Is irreducible complexity an unscientific proposition (an unfalsifiable hypothesis), as many of its critics charge? And if it is a falsifiable hypothesis, where does it stand? The answers to those questions shift so rapidly that the best I can do here is quote from the Wikipedia article:

Some critics [of irreducible complexity], such as Jerry Coyne (professor of evolutionary biology at the University of Chicago) and Eugenie Scott (a physical anthropologist and executive director of the National Center for Science Education) have argued that the concept of irreducible complexity, and more generally, the theory of Intelligent Design is not falsifiable, and therefore, not scientific.
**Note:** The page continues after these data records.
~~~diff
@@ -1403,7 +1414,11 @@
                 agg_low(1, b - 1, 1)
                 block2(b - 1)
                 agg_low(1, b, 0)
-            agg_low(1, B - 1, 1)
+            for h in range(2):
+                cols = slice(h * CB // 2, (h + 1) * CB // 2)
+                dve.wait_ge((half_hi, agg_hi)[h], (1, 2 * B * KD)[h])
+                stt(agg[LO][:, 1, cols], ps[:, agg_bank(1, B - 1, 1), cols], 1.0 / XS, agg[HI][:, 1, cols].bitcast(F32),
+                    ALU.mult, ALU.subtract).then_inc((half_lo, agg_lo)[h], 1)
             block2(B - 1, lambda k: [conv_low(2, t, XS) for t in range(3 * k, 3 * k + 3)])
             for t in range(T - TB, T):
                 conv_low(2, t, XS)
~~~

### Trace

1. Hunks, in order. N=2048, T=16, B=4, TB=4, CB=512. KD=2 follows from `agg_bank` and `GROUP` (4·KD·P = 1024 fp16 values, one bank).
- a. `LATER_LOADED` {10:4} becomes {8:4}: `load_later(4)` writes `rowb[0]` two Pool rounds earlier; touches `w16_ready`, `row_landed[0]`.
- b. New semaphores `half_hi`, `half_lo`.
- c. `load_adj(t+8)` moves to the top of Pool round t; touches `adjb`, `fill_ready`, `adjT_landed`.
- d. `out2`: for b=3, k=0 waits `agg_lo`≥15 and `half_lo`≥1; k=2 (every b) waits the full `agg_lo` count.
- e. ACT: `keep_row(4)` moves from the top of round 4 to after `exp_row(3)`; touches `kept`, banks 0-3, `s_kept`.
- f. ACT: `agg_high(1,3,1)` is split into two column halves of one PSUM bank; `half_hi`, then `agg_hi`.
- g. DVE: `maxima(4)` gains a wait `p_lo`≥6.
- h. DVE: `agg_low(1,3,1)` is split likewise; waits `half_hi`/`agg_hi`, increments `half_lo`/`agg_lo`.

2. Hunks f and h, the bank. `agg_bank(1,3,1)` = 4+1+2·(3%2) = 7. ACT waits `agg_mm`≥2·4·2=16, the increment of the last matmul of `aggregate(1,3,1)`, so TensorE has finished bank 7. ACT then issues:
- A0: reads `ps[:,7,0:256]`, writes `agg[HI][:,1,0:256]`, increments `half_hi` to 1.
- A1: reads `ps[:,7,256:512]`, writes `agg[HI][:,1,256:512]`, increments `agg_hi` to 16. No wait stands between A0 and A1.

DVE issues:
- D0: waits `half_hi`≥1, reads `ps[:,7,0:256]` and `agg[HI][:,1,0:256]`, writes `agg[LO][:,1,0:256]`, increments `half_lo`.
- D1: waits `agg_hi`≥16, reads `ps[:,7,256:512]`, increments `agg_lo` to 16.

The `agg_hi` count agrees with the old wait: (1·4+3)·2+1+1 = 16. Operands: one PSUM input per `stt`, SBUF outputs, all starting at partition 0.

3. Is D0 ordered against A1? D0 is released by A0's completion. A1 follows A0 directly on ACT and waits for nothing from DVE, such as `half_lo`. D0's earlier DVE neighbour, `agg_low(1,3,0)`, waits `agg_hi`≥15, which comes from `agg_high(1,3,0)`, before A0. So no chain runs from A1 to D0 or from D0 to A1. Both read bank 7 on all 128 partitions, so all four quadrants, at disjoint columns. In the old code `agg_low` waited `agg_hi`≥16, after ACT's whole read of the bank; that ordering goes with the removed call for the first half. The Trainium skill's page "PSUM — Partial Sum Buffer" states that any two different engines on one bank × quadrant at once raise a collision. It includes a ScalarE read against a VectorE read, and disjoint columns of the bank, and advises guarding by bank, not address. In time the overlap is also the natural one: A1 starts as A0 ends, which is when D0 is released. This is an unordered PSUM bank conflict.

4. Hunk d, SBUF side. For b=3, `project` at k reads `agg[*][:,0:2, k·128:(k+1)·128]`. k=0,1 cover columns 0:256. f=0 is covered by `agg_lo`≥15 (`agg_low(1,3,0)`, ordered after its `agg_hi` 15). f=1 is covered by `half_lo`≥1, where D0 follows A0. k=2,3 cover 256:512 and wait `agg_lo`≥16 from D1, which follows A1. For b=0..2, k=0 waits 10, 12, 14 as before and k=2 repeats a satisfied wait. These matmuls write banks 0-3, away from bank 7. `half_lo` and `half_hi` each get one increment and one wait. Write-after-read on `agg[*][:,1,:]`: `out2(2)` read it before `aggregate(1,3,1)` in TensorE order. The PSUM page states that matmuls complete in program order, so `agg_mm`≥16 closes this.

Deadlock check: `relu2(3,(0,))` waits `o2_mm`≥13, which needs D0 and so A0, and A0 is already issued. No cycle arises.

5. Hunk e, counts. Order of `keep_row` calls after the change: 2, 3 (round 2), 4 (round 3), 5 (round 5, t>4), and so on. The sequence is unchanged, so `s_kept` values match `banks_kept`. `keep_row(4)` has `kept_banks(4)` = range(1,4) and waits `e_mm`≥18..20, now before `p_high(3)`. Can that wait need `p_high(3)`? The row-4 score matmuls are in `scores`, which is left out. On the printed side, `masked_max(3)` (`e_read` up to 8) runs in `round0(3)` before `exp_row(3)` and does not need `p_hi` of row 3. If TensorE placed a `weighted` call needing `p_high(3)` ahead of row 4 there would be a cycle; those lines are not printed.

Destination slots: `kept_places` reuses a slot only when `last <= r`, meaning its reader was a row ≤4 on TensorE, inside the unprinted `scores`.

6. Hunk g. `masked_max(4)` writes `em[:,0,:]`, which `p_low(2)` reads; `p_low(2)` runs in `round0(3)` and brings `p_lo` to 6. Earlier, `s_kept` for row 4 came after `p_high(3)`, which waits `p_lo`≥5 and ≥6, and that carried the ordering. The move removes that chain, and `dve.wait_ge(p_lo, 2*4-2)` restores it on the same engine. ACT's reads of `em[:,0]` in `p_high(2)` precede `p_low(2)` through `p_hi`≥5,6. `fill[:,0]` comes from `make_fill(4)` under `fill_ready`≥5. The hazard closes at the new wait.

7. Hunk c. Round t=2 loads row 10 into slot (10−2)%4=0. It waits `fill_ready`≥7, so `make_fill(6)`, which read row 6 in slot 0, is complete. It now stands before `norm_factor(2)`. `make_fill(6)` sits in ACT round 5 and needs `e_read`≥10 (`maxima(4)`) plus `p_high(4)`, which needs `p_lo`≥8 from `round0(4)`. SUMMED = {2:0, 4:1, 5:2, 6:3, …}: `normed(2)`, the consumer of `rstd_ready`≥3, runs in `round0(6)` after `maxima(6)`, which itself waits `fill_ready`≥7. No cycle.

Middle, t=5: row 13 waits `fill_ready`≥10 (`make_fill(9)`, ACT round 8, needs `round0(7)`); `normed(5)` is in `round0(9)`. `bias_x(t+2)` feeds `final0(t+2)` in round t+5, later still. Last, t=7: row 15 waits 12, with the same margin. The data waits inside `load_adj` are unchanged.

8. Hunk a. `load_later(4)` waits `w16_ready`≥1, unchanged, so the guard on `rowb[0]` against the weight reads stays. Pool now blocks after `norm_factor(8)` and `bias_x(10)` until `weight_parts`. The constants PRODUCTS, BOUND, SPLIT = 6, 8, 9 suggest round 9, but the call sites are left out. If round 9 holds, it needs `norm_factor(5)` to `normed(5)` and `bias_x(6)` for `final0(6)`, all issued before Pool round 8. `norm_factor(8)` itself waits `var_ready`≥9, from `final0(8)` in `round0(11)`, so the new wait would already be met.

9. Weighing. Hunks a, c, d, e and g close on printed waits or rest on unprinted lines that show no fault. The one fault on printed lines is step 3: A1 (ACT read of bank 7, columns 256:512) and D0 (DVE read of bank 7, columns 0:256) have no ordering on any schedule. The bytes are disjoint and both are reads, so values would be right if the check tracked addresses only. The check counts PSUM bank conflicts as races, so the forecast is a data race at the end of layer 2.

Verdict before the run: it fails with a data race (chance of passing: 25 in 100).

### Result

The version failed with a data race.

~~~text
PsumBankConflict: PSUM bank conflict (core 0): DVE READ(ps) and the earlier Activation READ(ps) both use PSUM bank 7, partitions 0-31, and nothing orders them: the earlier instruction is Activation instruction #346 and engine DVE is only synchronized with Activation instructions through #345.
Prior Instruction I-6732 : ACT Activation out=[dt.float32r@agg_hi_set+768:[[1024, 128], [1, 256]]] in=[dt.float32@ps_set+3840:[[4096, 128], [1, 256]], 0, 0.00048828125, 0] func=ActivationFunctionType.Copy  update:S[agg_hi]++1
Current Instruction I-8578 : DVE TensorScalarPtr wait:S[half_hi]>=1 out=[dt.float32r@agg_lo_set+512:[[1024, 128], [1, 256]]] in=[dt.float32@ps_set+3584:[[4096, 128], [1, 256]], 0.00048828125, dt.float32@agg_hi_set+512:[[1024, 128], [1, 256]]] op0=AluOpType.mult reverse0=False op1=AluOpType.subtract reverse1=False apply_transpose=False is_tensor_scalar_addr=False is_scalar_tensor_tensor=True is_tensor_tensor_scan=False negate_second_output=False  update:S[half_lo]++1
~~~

[Michael] Behe [a leading proponent of ID] argues that the theory that irreducibly complex systems could not have been evolved can be falsified by an experiment where such systems are evolved. For example, he posits taking bacteria with no flagella and imposing a selective pressure for mobility. If, after a few thousand generations, the bacteria evolved the bacterial flagellum, then Behe believes that this would refute his theory.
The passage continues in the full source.